The Colts recently attended the workout of Appalachian State quarterback Armanti Edwards. In his four seasons with the Moutaineers, Edwards totaled 5008 yards rushing on 755 carries with 65 rushing touchdowns. As a passer, he threw for 10,392 yards, completing 65.1 percent of his passes, with 74 touchdowns and only 33 interceptions.
Camps are split on Edwards, who ran a 4.41 second 40-yard dash at his Pro Day in March, as to whether he would make more sense as a receiver/return specialist/Wildcat option or quarterback at the next level.
At 5-foot-10 inches and 187 pounds, he is certainly undersized to play the position in the NFL. Recent history — from Antwaan Randle-El to Seneca Wallace to Troy Smith and Pat White — that players who were effective both running and passing the ball as quarterbacks in college face a rough transition to quarterback in the NFL and that most, if not all, will be relegated to other positions that do a better job of maximizing their athletic abilities.
Edwards seems to be such a rare athlete that he would be better utilized at receiver or return specialist than he would be at quarterback. Given the fact that the Colts have shown a propensity for drafting taller, less athletic pocket passers in the past — Peyton Manning, Jim Sorgi, and Curtis Painter were probably the tallest guys in their middle school, but none of them would win any track meets — and the fact that they have a need in the return game would suggest that they are not targeting Edwards to throw passes but rather run back kicks.
At present, though, he seems determined to make a run of it at the quarterback position, following in the footsteps of Wallace and Baltimore's Troy Smith, players that refused to be labeled simply as athletes and preferred to be classified as unique talents.
The issue for Edwards' draft stock is that he's currently rated higher as a receiver — with some sites giving him a fourth- or fifth-round grade at that position — than he is as quarterback, as Scout.com has him rated as the 16th-best quarterback and the 271st-best player overall. At 271st, he would either be a fringe seventh round prospect or a priority free agent.
Indianapolis certainly could select him with one of their compensatory selections under the assumption that another team will not pick him up with an eye to converting him to another spot on the field. But, if they do pick him up and he seems to have his mind set on taking snaps from under center, the Colts coaches would need to drastically alter the offense in order to tailor it to his abilities.
The Indianapolis offensive linemen have historically been tall, so it would behoove the staff to roll Edwards out in space where he would better be able to survey the field and possibly tuck the ball and run.
The Colts could also implement some Wildcat packages for Edwards if they were to take him, but that would constitute another change in scheme, albeit a less drastic one.

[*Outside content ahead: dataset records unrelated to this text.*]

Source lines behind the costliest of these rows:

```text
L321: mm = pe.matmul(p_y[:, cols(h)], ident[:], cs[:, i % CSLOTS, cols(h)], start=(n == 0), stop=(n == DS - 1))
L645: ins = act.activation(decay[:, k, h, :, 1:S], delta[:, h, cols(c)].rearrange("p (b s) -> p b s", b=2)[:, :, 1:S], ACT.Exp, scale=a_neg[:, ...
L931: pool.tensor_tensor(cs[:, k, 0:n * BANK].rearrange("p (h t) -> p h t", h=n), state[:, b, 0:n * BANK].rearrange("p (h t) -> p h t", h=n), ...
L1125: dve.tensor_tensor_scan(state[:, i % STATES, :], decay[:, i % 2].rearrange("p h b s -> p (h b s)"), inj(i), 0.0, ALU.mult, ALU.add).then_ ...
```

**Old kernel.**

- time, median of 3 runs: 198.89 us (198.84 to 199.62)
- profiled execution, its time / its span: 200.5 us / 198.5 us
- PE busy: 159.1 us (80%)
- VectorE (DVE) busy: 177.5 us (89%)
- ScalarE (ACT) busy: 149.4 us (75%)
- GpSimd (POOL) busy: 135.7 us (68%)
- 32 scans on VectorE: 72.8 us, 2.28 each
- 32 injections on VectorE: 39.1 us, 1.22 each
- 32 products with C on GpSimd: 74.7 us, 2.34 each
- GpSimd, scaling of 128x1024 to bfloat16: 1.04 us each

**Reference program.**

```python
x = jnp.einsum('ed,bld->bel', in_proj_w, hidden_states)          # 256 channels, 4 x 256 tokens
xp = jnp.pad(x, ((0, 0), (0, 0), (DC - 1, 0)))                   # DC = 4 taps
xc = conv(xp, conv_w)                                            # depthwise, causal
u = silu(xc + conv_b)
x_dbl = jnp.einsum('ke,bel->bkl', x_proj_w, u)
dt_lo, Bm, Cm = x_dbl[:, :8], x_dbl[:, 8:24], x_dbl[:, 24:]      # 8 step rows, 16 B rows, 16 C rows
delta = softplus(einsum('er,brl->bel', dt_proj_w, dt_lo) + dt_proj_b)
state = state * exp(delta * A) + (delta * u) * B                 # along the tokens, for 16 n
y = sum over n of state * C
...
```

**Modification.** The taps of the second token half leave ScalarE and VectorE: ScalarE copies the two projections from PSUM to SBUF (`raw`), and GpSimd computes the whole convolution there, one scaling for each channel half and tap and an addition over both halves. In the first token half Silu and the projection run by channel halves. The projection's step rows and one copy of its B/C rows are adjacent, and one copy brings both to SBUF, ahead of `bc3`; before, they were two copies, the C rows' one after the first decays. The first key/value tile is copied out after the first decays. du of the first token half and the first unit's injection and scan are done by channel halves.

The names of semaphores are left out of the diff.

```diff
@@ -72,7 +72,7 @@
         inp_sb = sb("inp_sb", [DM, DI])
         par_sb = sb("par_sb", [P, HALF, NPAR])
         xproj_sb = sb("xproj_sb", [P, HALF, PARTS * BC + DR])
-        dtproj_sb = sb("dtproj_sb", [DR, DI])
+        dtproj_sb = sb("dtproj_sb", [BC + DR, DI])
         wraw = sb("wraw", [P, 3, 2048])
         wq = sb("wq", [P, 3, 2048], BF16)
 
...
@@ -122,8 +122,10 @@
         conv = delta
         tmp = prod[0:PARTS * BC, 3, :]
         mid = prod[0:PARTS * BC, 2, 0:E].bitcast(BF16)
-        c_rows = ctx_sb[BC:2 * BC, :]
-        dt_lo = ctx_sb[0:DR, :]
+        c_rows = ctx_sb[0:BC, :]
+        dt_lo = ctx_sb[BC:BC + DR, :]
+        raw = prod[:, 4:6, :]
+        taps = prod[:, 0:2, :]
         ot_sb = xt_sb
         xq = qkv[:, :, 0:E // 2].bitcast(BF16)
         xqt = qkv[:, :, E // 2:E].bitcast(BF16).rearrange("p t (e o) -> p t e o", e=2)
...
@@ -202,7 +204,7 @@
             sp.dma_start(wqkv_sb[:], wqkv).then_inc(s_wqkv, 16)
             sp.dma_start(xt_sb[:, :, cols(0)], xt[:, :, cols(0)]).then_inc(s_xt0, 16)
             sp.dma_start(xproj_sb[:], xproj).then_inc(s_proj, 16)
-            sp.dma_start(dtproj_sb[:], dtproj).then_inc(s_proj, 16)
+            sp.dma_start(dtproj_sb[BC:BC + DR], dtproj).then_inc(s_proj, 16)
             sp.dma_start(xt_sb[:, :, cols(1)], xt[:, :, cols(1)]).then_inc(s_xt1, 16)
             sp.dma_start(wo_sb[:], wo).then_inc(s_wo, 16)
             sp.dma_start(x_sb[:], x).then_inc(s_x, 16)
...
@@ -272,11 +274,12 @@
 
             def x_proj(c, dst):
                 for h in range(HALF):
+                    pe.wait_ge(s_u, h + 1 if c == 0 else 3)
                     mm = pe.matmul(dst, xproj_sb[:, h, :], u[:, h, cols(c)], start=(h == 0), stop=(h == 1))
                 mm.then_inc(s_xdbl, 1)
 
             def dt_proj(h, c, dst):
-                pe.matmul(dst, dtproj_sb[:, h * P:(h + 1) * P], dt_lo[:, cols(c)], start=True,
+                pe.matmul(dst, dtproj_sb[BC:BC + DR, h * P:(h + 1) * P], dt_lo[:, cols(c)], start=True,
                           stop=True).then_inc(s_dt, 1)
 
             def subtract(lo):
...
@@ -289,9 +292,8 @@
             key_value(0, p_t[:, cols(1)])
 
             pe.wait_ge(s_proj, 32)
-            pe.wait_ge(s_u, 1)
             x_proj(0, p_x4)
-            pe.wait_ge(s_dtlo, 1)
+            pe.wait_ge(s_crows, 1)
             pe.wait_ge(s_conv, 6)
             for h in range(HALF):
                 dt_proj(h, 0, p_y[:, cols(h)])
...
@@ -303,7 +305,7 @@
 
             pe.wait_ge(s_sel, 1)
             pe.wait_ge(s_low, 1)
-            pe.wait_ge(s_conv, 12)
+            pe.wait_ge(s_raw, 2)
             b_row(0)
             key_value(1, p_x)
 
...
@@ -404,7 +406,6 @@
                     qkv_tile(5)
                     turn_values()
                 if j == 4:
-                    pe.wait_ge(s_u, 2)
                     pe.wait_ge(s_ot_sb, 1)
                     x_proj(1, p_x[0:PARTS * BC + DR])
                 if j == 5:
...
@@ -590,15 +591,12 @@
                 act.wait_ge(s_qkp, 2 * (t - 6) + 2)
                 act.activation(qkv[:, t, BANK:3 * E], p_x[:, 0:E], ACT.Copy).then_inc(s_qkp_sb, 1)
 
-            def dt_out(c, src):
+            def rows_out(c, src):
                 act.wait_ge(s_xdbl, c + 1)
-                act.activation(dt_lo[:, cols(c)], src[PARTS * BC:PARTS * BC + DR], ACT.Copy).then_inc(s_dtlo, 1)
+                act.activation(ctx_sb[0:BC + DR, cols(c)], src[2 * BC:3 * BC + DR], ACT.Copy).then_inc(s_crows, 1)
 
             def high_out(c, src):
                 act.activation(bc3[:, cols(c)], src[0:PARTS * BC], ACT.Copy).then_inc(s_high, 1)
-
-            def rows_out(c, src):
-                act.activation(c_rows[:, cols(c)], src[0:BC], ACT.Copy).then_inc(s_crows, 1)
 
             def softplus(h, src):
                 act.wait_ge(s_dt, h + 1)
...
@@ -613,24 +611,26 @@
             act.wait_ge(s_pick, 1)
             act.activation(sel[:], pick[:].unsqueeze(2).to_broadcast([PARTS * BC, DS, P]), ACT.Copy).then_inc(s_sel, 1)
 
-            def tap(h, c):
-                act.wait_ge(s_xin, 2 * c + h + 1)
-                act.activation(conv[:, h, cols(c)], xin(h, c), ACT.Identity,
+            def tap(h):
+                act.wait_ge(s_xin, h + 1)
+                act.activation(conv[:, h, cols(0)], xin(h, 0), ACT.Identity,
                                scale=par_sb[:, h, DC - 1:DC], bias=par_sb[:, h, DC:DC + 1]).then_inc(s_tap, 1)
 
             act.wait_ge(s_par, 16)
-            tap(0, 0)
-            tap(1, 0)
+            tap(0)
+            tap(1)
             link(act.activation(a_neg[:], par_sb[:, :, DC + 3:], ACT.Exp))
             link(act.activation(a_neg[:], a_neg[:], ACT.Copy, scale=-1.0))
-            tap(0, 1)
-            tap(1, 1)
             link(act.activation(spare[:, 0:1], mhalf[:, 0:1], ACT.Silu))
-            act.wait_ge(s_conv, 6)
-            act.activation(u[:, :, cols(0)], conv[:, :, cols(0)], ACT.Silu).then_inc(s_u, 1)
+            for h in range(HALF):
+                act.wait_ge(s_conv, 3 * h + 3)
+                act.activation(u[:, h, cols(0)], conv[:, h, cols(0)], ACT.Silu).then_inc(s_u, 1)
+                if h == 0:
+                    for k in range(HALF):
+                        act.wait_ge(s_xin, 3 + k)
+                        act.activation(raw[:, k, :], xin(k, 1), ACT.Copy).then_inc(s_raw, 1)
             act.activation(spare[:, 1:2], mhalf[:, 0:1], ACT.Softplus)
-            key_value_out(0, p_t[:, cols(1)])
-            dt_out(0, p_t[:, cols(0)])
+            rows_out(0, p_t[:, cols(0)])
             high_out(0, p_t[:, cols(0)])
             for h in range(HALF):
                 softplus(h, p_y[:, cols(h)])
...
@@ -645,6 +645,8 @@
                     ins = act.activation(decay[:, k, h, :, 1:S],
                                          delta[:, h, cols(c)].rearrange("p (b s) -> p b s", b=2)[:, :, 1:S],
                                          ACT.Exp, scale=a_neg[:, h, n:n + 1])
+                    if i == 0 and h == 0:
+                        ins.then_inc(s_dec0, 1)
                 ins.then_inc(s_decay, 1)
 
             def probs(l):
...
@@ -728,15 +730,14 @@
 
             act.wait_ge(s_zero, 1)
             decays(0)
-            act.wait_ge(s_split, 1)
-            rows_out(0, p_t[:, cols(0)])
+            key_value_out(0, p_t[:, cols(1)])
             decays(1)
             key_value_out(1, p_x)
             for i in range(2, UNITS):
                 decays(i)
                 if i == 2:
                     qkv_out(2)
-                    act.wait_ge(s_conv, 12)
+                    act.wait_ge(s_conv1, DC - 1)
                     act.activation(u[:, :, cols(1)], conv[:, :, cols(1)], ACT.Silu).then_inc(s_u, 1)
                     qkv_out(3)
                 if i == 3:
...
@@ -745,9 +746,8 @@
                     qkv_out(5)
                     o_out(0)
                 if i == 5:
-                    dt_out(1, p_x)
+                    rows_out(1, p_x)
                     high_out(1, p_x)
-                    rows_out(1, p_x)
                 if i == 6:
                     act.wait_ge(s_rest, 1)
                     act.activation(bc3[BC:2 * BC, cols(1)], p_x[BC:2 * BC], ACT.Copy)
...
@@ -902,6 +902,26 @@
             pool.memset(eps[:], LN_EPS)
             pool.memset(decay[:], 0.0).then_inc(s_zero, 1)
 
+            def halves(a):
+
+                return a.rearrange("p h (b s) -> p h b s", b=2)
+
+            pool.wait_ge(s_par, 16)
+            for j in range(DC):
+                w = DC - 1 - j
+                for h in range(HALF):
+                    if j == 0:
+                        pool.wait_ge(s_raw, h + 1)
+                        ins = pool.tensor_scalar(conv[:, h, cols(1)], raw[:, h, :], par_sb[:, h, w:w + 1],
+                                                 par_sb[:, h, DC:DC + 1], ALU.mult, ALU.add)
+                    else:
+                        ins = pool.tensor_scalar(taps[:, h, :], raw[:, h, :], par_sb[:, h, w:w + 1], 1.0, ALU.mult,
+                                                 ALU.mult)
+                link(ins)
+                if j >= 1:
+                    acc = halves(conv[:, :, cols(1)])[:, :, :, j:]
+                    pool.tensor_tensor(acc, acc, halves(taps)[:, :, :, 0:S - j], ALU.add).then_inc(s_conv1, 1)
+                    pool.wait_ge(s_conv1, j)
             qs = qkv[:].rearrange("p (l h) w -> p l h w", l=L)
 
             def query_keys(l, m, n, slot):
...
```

With the Mannings and Sorgis of the world, Indianapolis would not have to fundamentally change the way they run the offense.
They could give Edwards a shot at a receiver or returner job, but the competition at those spots is stiff enough that his heart would truly need to be in the fight for him to stand a chance of winning out. That means that they would need to assess Edwards both physically and psychologically in order to find out if he fit into their plans both as an athlete and as a person.
He certainly has talent and could undoubtedly help the team, but at this point it is a question of whether or not he wants to help the team the way Indianapolis wants him to help the team.